Typically. SBE would undertake to re-market the bought-back
lots to new consumers. PX 471; PX 636; PX 637; PX 638;
cf. PX 816 ¶ 14.
In
2016, a group of 200 dissatisfied consumers known as the
Independent Owners of Sanctuary Belize ("IOSB")
sued SBE in Belize.[7] PX 202 ¶ 46-54, Atts. 17, 31. Since
then, dissatisfied owners have filed at least seven actions
in California state courts, in general alleging that various
SBE entities defrauded them into purchasing lots, luring them
on the basis of one or more of the Core Claims. Since
SBE's Lot Sale Agreements contain forum selection clauses
that require litigation, if any, to take place in Belize,
some California courts have dismissed the consumer actions
without prejudice at the pleading stage based on those
clauses.[8] Other cases in California courts
apparently settled before the SBE entities could file motions
to dismiss based on the choice of forum
clauses.[9] As of this writing, motions to dismiss in
California courts based on the choice of forum clauses are
pending in two remaining actions.[10]
II.
Personal Jurisdiction over Luke Chadwick
Except
for the Motion to Dismiss filed by Luke Chadwick, the motions
to dismiss of all other parties have been
denied.[11] Only Chadwick's Motion to Dismiss,
partially on the basis of lack of personal jurisdiction,
remains. ECF No. 475. Chadwick and the FTC have jointly
requested a hearing on his Motion, but the Court decides the
personal jurisdiction issue now on the papers without a
hearing.[12]
Personal
jurisdiction over a defendant may be general or specific.

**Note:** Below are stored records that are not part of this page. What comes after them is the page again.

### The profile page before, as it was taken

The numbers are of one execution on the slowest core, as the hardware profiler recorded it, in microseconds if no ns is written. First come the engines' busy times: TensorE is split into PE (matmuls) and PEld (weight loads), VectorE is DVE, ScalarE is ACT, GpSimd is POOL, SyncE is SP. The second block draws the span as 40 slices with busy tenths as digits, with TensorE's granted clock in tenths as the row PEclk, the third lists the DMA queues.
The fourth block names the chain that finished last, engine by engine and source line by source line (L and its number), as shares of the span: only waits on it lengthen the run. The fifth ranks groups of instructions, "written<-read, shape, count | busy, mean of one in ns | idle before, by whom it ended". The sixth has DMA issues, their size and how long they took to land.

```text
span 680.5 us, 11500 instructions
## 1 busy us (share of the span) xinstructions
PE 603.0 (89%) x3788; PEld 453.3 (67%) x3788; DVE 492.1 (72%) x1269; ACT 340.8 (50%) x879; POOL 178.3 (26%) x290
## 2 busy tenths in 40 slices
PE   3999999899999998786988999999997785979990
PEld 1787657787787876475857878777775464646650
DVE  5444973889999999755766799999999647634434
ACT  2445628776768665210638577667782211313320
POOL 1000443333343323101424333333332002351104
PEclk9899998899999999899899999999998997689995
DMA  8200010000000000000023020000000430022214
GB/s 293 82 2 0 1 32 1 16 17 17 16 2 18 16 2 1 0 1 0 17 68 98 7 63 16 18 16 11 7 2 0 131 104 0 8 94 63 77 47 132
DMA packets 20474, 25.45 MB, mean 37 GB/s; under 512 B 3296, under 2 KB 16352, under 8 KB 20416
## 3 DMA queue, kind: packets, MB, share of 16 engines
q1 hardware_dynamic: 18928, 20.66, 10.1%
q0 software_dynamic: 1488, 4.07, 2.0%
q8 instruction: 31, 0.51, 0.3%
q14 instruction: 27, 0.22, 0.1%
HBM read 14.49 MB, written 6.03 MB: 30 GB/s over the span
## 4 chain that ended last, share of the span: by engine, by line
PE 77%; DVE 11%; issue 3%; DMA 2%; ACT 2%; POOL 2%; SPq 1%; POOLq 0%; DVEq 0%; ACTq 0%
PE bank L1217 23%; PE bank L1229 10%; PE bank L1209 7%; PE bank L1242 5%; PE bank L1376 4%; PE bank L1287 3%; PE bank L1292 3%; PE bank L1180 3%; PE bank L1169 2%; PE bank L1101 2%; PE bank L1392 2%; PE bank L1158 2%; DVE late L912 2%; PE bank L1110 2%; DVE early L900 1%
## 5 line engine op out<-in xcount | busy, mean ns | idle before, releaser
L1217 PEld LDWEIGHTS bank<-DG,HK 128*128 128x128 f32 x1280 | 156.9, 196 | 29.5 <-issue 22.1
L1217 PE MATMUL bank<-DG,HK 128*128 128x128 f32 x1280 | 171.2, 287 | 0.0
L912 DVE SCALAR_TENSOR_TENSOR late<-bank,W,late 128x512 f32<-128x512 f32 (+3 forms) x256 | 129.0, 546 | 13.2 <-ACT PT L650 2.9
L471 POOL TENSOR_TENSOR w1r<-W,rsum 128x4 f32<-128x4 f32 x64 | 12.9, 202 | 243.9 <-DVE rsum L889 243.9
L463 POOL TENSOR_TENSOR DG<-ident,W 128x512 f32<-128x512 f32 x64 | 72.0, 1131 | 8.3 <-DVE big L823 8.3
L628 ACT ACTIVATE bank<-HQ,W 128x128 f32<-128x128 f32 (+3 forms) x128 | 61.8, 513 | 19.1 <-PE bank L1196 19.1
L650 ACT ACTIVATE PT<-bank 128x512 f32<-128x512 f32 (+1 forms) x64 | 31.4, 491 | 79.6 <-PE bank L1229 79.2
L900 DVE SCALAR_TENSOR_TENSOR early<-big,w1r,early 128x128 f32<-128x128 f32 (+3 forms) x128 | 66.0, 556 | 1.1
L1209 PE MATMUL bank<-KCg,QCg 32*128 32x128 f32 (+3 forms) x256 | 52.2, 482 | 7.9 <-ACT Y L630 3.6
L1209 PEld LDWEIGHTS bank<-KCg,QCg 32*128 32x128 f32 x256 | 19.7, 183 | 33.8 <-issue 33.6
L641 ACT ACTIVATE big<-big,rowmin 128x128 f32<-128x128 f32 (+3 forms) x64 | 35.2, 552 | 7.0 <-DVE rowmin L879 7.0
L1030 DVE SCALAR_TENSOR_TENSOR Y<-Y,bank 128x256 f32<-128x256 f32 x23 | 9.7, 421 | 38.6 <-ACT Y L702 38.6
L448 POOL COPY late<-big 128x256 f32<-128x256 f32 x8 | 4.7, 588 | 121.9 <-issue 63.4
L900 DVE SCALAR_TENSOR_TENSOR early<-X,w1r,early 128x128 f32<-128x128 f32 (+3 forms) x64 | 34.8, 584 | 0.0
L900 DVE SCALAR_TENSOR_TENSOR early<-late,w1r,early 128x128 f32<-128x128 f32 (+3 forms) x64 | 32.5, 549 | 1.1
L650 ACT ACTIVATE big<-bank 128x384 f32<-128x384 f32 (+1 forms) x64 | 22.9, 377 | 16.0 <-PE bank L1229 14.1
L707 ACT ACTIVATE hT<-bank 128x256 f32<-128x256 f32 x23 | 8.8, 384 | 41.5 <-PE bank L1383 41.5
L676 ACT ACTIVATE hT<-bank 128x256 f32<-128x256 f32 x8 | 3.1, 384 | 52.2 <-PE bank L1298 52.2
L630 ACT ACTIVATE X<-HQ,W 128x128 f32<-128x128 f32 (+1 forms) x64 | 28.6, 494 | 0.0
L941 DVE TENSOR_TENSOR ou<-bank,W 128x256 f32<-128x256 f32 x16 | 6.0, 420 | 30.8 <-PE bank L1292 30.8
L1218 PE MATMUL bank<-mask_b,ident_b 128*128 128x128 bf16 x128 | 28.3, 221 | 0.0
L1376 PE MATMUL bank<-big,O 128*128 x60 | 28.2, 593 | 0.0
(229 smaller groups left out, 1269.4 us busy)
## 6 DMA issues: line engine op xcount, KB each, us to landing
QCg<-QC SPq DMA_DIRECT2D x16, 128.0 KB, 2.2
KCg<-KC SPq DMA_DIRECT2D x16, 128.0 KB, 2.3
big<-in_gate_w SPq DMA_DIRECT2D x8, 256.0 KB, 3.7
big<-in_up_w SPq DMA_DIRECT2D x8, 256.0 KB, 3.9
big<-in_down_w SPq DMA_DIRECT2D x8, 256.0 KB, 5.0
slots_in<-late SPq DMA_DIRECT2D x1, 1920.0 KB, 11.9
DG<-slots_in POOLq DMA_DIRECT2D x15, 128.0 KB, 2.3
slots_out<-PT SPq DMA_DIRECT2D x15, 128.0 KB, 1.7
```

General personal jurisdiction can be exercised when a
defendant has "continuous and systematic general
business contacts" with a forum state. See
Helicopteros Nacionales de Colombia, S.A. v. Hall, 466
U.S. 408, 416 (1984). In that event, the defendant's
contacts must be "so constant and pervasive as to render
it essentially at home in the forum state." Daimler
AG v. Bauman, 571 U.S. 117. 122 (2014) (citations
omitted). The place of incorporation and the location of a
corporation's principal place of business are
paradigmatic examples of contacts sufficient to support
general personal jurisdiction in a given forum. Id.
at 137 (citations omitted).
Specific
jurisdiction may be exercised over a defendant where
"the suit arises out of or relates to the
defendant's contacts with the forum." Id.
at 127 (citations omitted). The present case is clearly one
of specific personal jurisdiction inasmuch as it arises out
of a specific transaction that the various Defendants,
Chadwick included, had with the relevant forum, namely, the
United States at large.
Ordinarily,
in determining whether a federal court may exercise specific
personal jurisdiction over a defendant, the court considers
"(1) the extent to which the defendant has purposefully
availed [himself or] itself of the privilege of conducting
activities in the state; (2) whether the [plaintiffs] claims
arise out of those activities directed at the state; and (3)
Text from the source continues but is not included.